Well, there's already a backup of the state files within the StateSaveLocation, they are marked as .old, and get over written each restart in a rotation fashion. What I meant in comment #5 is that Slurm doesn't backup the whole StateSaveLocation somewhere else, but still there's a backup .old copy in that directory. If you still preserve the .old files from before the upgrade attempt, we'd be interested in analyzing them, specially for this error:

[2017-02-21T15:19:11.296] error: we don't have select plugin type 4096

Comment 15 Stuart Midgley 2017-02-22 22:19:23 MST

I looked at the .old file and due to the server being restarted a couple of times, it contained the same info as the normal state file.

Comment 16 Stuart Midgley 2017-02-22 22:20:45 MST

BUT lets be really clear here.

This is still a massive bug in slurm.  Slurm should NOT basically delete every job on the system (running and queued) if it can't read the state file... it should EXIT and tell the user the issue and let the user delete the files if they want to... or find some other solution.

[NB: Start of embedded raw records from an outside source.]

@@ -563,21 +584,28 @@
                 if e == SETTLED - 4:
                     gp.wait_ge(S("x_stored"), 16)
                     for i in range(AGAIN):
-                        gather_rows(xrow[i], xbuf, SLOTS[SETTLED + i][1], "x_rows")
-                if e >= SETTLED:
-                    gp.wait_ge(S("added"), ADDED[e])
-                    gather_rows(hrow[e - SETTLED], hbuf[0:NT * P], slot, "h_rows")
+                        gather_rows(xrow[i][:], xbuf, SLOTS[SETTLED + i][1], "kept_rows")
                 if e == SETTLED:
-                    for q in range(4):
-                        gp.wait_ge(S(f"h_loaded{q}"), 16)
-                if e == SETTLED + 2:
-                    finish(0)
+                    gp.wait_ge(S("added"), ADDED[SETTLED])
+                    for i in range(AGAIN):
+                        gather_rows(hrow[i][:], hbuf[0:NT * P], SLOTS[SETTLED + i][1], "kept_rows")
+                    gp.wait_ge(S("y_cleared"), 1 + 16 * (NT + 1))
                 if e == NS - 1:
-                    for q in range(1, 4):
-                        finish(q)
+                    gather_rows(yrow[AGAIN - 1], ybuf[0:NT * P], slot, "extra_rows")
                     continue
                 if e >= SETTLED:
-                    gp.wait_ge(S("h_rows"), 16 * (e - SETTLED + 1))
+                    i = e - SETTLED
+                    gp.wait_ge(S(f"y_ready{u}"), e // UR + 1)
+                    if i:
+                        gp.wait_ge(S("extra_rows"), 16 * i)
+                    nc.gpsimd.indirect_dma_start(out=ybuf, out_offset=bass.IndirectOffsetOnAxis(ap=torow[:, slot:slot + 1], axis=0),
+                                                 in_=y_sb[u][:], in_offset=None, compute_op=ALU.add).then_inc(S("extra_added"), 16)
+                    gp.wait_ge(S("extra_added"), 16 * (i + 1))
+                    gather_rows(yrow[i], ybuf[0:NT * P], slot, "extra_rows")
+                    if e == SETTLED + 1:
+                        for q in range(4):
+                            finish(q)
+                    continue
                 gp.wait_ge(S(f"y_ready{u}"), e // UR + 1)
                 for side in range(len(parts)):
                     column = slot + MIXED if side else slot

Comment 17 Tim Wickberg 2017-02-24 15:38:39 MST

Apologies for not responding faster; Alex is out on vacation and this is my fault for not catching this yesterday.

There are two separate issues here, and I'm filing a separate bug to cover part of it:

1) The upgrade was done out of order, resulting in running jobs being cancelled. Unfortunately, there isn't much we can do to prevent this due to the way the protocols are designed currently - to handle this properly would require some significant architectural changes which I do not feel are worth the associated complexity at this time.

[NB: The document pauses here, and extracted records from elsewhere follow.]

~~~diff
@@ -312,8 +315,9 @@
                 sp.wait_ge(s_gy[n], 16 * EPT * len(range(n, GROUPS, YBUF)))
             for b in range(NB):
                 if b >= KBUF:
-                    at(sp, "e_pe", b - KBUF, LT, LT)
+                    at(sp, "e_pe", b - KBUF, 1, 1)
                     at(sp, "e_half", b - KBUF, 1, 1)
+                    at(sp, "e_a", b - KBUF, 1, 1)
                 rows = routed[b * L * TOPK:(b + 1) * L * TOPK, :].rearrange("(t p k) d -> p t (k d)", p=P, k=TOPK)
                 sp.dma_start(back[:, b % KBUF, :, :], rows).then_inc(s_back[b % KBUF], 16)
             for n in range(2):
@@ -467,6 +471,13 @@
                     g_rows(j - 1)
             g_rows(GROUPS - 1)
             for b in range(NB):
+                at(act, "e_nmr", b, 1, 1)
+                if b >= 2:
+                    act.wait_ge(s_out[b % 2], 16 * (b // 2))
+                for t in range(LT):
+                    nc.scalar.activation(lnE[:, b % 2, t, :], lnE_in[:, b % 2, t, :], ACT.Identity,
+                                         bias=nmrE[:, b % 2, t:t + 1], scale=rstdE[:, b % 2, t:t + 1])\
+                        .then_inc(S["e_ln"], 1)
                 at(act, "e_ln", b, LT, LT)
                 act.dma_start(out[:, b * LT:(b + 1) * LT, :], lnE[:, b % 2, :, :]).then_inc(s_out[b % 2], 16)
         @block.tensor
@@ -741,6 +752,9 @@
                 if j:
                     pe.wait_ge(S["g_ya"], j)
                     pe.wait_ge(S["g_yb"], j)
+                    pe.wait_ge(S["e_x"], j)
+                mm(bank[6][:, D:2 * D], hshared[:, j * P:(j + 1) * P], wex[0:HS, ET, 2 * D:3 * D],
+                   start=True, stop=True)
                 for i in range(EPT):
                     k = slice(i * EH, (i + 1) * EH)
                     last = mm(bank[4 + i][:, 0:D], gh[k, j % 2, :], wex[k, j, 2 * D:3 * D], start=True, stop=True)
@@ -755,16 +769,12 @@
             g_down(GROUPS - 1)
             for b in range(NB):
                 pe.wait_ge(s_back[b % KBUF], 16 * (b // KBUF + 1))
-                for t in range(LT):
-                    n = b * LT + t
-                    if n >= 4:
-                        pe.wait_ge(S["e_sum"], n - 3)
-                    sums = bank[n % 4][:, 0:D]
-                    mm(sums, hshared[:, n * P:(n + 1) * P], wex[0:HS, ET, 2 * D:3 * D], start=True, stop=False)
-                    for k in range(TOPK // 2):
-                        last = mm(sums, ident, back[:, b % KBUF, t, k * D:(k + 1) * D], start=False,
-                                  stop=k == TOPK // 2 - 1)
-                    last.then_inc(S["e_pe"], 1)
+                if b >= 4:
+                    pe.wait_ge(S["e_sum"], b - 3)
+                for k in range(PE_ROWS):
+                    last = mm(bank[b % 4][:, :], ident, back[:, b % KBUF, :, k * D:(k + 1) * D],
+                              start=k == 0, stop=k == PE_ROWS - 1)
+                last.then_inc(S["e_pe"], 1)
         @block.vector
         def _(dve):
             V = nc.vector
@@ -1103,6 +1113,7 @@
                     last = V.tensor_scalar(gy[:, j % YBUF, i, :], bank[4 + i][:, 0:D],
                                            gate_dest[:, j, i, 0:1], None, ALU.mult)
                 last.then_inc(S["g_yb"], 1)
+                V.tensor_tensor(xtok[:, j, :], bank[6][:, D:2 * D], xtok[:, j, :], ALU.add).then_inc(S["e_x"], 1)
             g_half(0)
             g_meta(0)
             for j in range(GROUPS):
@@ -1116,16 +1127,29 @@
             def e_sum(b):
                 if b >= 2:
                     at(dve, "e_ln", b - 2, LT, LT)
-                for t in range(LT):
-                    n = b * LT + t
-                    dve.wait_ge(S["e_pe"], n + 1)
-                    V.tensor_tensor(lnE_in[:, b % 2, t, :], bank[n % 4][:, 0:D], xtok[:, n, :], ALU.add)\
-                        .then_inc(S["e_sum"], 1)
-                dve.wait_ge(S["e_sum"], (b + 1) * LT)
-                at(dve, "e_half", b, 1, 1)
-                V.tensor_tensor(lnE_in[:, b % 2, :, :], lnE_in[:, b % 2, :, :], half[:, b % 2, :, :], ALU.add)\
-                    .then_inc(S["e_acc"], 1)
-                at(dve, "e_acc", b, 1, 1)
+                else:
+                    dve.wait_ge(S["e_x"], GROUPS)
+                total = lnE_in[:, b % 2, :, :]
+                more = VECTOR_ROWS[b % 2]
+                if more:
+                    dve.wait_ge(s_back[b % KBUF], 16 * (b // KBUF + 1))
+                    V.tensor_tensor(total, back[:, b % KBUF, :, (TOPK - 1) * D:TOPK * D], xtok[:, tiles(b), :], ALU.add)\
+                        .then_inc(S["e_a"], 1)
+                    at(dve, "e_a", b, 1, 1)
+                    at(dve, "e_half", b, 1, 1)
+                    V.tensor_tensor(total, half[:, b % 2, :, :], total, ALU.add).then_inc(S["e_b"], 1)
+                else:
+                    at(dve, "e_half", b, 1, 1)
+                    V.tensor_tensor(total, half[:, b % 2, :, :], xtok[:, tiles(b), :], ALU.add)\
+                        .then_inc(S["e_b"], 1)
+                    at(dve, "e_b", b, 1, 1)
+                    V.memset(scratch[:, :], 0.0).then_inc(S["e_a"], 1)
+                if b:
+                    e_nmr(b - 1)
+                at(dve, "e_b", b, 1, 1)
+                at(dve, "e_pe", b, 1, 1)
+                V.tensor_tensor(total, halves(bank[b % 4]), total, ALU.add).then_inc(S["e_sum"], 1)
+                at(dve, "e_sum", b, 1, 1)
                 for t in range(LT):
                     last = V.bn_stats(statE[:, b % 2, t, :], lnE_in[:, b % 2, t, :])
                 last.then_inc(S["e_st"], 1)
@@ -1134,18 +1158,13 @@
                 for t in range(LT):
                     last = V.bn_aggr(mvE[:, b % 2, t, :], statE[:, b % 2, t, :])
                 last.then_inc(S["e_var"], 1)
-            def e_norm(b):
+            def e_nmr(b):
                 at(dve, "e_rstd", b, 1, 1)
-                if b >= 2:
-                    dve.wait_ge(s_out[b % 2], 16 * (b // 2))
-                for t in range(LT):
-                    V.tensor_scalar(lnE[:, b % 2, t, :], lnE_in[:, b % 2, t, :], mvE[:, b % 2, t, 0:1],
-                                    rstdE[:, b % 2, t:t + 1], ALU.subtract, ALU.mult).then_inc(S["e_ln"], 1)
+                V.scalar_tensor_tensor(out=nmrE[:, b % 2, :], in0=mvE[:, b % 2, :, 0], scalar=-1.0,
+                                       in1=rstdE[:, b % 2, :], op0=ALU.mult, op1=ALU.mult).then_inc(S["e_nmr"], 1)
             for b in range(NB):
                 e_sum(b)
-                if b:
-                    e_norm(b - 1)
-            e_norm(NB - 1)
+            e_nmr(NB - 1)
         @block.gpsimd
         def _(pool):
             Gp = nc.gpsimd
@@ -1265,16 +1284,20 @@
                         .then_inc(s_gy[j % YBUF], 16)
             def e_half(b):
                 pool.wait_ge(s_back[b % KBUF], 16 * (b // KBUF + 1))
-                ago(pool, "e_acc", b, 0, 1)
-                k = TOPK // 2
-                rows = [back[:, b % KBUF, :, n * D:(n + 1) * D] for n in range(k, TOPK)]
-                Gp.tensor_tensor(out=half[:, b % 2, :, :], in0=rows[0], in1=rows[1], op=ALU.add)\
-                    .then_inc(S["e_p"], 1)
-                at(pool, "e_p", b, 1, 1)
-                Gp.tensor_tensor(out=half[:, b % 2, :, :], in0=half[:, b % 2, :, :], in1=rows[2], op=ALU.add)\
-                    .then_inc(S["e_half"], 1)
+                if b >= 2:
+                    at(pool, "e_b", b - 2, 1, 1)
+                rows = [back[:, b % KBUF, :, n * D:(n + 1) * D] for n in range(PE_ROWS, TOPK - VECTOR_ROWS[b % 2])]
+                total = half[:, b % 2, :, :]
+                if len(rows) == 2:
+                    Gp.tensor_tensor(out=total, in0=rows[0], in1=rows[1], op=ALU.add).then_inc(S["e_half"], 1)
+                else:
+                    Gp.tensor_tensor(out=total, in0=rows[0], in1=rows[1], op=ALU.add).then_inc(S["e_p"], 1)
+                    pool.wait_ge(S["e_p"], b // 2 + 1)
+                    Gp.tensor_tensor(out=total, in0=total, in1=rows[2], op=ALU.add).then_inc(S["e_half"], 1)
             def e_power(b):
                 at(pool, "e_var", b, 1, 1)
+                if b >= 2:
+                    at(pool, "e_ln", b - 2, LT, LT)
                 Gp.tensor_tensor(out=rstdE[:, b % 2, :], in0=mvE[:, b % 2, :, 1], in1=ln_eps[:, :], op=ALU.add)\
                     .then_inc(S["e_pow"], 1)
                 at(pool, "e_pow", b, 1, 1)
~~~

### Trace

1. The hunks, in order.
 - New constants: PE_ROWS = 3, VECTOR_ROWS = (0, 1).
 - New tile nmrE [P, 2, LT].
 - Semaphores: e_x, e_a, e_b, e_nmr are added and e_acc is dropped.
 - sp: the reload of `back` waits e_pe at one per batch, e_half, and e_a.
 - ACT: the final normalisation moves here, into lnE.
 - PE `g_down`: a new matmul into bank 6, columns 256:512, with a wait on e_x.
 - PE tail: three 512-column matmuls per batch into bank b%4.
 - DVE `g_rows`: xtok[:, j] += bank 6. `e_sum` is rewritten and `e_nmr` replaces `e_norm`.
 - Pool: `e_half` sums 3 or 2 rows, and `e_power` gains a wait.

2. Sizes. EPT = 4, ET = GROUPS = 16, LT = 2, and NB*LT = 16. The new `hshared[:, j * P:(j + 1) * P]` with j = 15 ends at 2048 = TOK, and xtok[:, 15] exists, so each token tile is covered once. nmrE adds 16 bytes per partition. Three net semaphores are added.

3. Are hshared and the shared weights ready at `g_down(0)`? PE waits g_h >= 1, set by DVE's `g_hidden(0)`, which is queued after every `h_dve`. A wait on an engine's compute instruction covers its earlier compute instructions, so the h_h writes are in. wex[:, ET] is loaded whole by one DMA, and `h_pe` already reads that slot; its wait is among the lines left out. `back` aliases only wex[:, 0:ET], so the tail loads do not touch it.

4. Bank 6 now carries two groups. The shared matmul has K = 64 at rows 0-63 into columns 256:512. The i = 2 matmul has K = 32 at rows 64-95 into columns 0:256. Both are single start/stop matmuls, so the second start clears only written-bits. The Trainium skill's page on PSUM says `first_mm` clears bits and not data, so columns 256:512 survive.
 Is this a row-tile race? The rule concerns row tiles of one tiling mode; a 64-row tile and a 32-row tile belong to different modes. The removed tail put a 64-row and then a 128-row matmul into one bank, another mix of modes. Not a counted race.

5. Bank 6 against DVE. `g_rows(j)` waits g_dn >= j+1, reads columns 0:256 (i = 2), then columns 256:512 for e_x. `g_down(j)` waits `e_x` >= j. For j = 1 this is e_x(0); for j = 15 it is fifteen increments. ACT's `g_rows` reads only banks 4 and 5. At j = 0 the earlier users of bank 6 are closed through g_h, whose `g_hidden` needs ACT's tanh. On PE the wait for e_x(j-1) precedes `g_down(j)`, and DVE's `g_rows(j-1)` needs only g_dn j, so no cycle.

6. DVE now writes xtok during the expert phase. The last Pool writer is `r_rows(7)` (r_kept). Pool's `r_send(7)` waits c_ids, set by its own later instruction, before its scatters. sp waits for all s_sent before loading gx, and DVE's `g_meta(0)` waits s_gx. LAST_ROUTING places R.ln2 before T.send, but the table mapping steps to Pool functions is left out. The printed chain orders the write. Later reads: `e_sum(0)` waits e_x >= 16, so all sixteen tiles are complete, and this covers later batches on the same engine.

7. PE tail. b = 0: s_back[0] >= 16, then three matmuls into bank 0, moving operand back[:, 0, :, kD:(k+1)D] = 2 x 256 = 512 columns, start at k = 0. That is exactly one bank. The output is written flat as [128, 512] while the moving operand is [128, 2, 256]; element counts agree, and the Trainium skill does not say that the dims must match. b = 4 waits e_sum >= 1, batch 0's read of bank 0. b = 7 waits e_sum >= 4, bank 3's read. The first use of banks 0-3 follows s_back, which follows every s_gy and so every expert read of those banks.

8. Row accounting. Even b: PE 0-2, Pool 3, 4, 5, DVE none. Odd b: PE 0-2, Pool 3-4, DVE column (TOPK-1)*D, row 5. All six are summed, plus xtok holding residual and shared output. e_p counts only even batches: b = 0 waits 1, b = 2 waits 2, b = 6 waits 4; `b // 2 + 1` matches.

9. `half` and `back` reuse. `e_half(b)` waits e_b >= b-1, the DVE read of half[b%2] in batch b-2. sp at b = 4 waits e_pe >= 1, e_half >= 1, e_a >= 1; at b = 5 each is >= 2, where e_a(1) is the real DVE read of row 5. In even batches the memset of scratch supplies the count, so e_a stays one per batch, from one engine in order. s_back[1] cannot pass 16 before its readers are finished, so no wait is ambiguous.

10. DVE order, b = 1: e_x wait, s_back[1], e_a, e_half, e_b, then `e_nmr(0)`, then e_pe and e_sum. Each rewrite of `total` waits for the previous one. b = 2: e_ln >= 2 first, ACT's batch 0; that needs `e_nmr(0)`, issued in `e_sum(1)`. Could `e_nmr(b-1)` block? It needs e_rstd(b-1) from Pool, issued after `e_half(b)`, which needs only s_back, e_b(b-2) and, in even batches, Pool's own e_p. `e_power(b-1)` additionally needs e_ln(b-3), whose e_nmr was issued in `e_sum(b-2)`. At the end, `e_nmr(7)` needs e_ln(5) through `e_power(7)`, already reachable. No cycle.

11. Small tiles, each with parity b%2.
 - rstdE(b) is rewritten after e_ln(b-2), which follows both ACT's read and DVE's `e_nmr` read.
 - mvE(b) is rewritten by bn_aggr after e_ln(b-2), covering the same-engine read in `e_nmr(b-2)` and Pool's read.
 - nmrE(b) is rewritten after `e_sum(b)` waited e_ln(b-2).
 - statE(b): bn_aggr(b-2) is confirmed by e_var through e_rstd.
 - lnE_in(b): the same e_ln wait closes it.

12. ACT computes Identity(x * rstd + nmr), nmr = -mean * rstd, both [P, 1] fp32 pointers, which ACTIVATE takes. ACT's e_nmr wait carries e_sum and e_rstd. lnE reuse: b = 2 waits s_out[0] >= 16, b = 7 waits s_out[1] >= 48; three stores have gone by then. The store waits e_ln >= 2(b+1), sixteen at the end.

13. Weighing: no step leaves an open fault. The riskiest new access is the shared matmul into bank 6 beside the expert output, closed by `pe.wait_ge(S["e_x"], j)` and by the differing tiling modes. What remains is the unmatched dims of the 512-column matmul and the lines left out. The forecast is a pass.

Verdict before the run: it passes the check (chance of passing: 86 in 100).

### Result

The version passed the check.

2) slurmctld could not read the job_state file at startup. I would still like to understand the root cause of this - the "4096" value that was read as a select plugin type does not correspond to anything within the slurm source code, and either indicates you may have had some local patch running that modified the state format (which we haven't received confirmation on either way yet, comment #1 on bug 3484), or that the state file had been corrupted somehow.

If the state file was corrupted, as it appears to have been, there would be no way to recover the system state. If this was due to a local modification, it may have been possible to proceed, but would be outside the scope of our support.

However, if you did not take any backups (as recommended in step #8 https://slurm.schedmd.com/quickstart_admin.html#upgrade here) before, and do not have a copy of that file I do not think we'll be able to reproduce this, and should thus focus our efforts on preventing such an event in the future.

I agree that the startup code should be modified to fail-fast, and rather than proceed to cancel all jobs, refuse to start instead with some warnings as to why the cluster cannot be brought up properly, and how to override that limit. I've opened bug 3502 to track this issue, and will make sure this is reviewed and finished before the next point release for 16.05 and 17.02 are issued.

Is there anything else we can address on this specific issue, or can I close this and focus our efforts on bug 3502?

- Tim

Comment 18 Stuart Midgley 2017-02-26 19:11:41 MST

I'm happy to close.

Paul has the upgrade procedure sorted and has done all our offices now.

Thanks.

Comment 19 Tim Wickberg 2017-02-27 06:48:22 MST

Marking resolved/infogiven, and moving on to bug 3484 to cover mitigating the impact of unloadable state files.

Comment 20 Phil Schwan 2017-10-18 01:32:26 MDT

We were just bit by this again (apparently changing SelectType torches the entire job state?), and I don't seem to have access to bug 3502.  Is it intentionally private?